Dans les différents pays, cette fête à soi, qu’on crée « de son plein droit », comme le dit l’historien Éric Hobsbawm, sera comparée aux grandes fêtes identitaires nationales : en Italie, par exemple, on parlera de la « Pâques des travailleurs » — c’est superbe dans ce que ça dit sur la religiosité, d’une certaine manière, qui est investie dans cette mobilisation. C’est la volonté de créer ses rites, avec la profondeur que peut avoir un rite… On n’est pas dans la communication !
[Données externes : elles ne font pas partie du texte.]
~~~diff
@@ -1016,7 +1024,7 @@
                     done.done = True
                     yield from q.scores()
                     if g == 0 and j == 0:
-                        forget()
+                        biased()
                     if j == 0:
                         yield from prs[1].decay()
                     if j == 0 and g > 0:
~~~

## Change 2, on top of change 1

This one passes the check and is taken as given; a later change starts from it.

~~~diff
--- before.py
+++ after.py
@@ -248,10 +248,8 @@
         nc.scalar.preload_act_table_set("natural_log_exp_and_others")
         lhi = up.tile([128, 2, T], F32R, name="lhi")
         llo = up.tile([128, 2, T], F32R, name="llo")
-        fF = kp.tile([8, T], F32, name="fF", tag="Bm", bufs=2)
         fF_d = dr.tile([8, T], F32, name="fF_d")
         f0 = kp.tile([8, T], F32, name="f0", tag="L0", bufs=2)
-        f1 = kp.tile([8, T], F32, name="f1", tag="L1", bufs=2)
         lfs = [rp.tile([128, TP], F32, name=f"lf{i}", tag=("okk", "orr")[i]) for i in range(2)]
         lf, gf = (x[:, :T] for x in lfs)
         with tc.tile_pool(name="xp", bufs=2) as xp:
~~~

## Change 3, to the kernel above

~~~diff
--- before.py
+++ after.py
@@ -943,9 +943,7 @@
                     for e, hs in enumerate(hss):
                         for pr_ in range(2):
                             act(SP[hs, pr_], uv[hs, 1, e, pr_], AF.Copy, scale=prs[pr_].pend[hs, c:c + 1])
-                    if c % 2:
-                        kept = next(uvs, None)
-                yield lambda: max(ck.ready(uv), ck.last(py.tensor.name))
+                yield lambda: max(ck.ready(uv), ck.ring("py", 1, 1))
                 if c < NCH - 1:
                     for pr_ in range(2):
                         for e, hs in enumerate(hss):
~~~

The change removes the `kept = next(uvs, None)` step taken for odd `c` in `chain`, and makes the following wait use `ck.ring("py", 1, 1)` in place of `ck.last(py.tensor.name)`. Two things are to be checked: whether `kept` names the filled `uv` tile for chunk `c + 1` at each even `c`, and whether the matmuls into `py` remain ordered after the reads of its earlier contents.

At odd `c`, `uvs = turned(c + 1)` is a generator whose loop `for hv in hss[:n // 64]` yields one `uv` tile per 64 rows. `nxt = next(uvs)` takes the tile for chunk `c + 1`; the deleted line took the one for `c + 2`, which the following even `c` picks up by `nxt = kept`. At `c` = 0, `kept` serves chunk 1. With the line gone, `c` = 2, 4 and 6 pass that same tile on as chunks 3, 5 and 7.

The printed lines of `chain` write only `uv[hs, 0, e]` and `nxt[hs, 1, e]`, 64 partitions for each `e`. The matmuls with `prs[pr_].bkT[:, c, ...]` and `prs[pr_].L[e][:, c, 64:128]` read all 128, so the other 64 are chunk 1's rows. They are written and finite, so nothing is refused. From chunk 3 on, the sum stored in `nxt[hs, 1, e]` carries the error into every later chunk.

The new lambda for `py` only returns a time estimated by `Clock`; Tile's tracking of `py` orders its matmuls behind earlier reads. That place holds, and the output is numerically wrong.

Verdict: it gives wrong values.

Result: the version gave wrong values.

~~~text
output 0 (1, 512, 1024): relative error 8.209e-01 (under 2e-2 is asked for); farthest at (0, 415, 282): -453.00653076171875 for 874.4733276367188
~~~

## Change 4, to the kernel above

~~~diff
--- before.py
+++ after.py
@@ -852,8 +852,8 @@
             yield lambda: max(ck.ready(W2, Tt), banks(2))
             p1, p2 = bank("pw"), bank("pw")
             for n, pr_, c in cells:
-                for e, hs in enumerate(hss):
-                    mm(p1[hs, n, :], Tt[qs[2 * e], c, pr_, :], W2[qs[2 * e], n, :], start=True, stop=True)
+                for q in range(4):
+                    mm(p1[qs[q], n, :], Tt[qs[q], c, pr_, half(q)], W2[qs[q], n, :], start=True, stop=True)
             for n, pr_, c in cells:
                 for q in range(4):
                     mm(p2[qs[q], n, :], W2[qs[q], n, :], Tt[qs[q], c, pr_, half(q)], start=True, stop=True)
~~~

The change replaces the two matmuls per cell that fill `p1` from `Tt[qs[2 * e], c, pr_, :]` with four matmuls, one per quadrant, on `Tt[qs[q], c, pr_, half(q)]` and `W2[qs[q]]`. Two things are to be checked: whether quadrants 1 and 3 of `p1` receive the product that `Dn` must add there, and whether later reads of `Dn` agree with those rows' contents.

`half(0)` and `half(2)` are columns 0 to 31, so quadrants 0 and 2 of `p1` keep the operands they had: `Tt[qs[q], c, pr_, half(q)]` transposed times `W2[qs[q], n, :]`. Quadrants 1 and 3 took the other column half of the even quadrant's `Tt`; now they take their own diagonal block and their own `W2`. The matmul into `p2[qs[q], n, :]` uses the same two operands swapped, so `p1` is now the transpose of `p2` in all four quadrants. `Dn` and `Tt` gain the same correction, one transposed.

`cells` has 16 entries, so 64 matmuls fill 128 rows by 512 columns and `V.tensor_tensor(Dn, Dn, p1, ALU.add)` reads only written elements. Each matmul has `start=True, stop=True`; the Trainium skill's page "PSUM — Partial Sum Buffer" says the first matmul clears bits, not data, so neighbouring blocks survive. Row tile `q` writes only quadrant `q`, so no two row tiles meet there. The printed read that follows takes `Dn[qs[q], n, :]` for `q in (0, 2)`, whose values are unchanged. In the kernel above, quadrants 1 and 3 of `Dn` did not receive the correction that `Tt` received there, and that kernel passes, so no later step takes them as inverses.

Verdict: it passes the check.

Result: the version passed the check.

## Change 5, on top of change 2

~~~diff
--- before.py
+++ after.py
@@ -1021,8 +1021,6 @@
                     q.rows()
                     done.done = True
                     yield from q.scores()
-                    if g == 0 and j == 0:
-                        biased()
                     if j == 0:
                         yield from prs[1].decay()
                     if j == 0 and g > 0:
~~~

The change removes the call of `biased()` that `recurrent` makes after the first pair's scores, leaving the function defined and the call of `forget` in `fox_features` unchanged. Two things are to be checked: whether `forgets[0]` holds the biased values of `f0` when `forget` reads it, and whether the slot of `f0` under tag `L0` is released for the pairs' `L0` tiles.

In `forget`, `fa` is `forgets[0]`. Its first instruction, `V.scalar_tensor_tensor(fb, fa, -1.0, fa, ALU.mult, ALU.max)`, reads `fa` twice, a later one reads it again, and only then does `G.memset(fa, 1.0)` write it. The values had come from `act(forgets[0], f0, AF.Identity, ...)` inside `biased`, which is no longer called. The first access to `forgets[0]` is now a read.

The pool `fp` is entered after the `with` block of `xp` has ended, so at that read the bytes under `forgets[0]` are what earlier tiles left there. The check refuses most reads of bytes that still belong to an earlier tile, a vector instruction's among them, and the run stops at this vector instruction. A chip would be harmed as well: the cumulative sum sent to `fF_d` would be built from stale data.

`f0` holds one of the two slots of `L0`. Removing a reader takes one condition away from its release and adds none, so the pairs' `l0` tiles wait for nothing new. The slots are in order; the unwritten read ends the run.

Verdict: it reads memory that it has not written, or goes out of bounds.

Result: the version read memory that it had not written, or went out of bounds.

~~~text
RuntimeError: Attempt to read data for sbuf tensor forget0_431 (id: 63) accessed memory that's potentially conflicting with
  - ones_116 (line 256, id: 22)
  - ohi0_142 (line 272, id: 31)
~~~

C’est dire que ce jour a rencontré une forte aspiration populaire, bientôt traduite
dans la chanson, le dessin de presse, la poésie. (...)

En France, c’est le régime du maréchal Pétain qui va faire du 1er mai un jour férié. Pourquoi exactement ?

Dit comme ça, c’est un raccourci, dans la mesure où le projet du 1er mai jour chômé a été porté dès 1936, sous le Front populaire. En 1937, comme le jour tombait un samedi, la question ne s’est pas posée avec urgence et, en 1938, on avait déjà bien d’autres chats à fouetter… Mais c’est une décision qui s’inscrit dans un processus.

Le régime de Vichy va faire du 1er Mai une fête légale pour s’inventer des traditions, à l’instar de l’Allemagne nazie et de l’Espagne franquiste. Le 1er Mai devient jour chômé, mais non payé — c’est en 1947, à la Libération, qu’il devient chômé et payé. (...)

À l’occasion, le peuple est incité à renoncer à « l’idéologie malsaine de la lutte des classes », pour « fonder un ordre nouveau où le travail sera magnifié » (Doriot). On est loin du 1er Mai originel…

Ah, oui, c’est délibéré ! Il y a la volonté d’un total renversement. D’abord pour occuper le terrain et empêcher le courant clandestin (le mouvement syndical, mais aussi le général de Gaulle, qui l’érigent pareillement en « fête patriotique », comme le 14 Juillet) de se servir de cette date symbolique. Ensuite pour, à la faveur de ce renversement, mettre en avant les valeurs du régime de Vichy : « Travail, Famille, Patrie »… (...)

Le gouvernement de M. Macron s’apprête à faire de Pôle Emploi, l’agence nationale pour l’emploi, l’agence France Travail. Qu’est-ce que cela vous inspire ?

Ce gouvernement a une très grande capacité à picorer tout-terrain en matière de références. Le président Macron a pu à la fois mettre en place un Conseil national de la refondation, en osant emprunter le sigle du Conseil national de la résistance (CNR), qui a eu bien d’autres usages en d’autres temps et pour lesquels des gens ont perdu la vie. Et maintenant France Travail, qui fait malencontreusement écho à « Travail, Famille, Patrie »… (...)

Aujourd’hui la question du temps, et de son usage, se pose à nouveau avec la question des retraites, mais l’issue n’est pas celle de 1936… Évidemment, car cette question de l’émancipation, pour soi et avec les autres, ne participe pas des multiples motivations, éventuellement contradictoires, mises en avant par le président Macron. Mais le 1er Mai n’a pas dit son dernier mot : face à l’individualisme libéral, il porte en lui l’aspiration à l’émancipation de chacune et chacun par des combats communs. (...)

La Part du rêve — Histoire du 1er mai en France, de Danielle Tartakowsky, aux éditions Hachette littérature, 2005, 29,20 euros.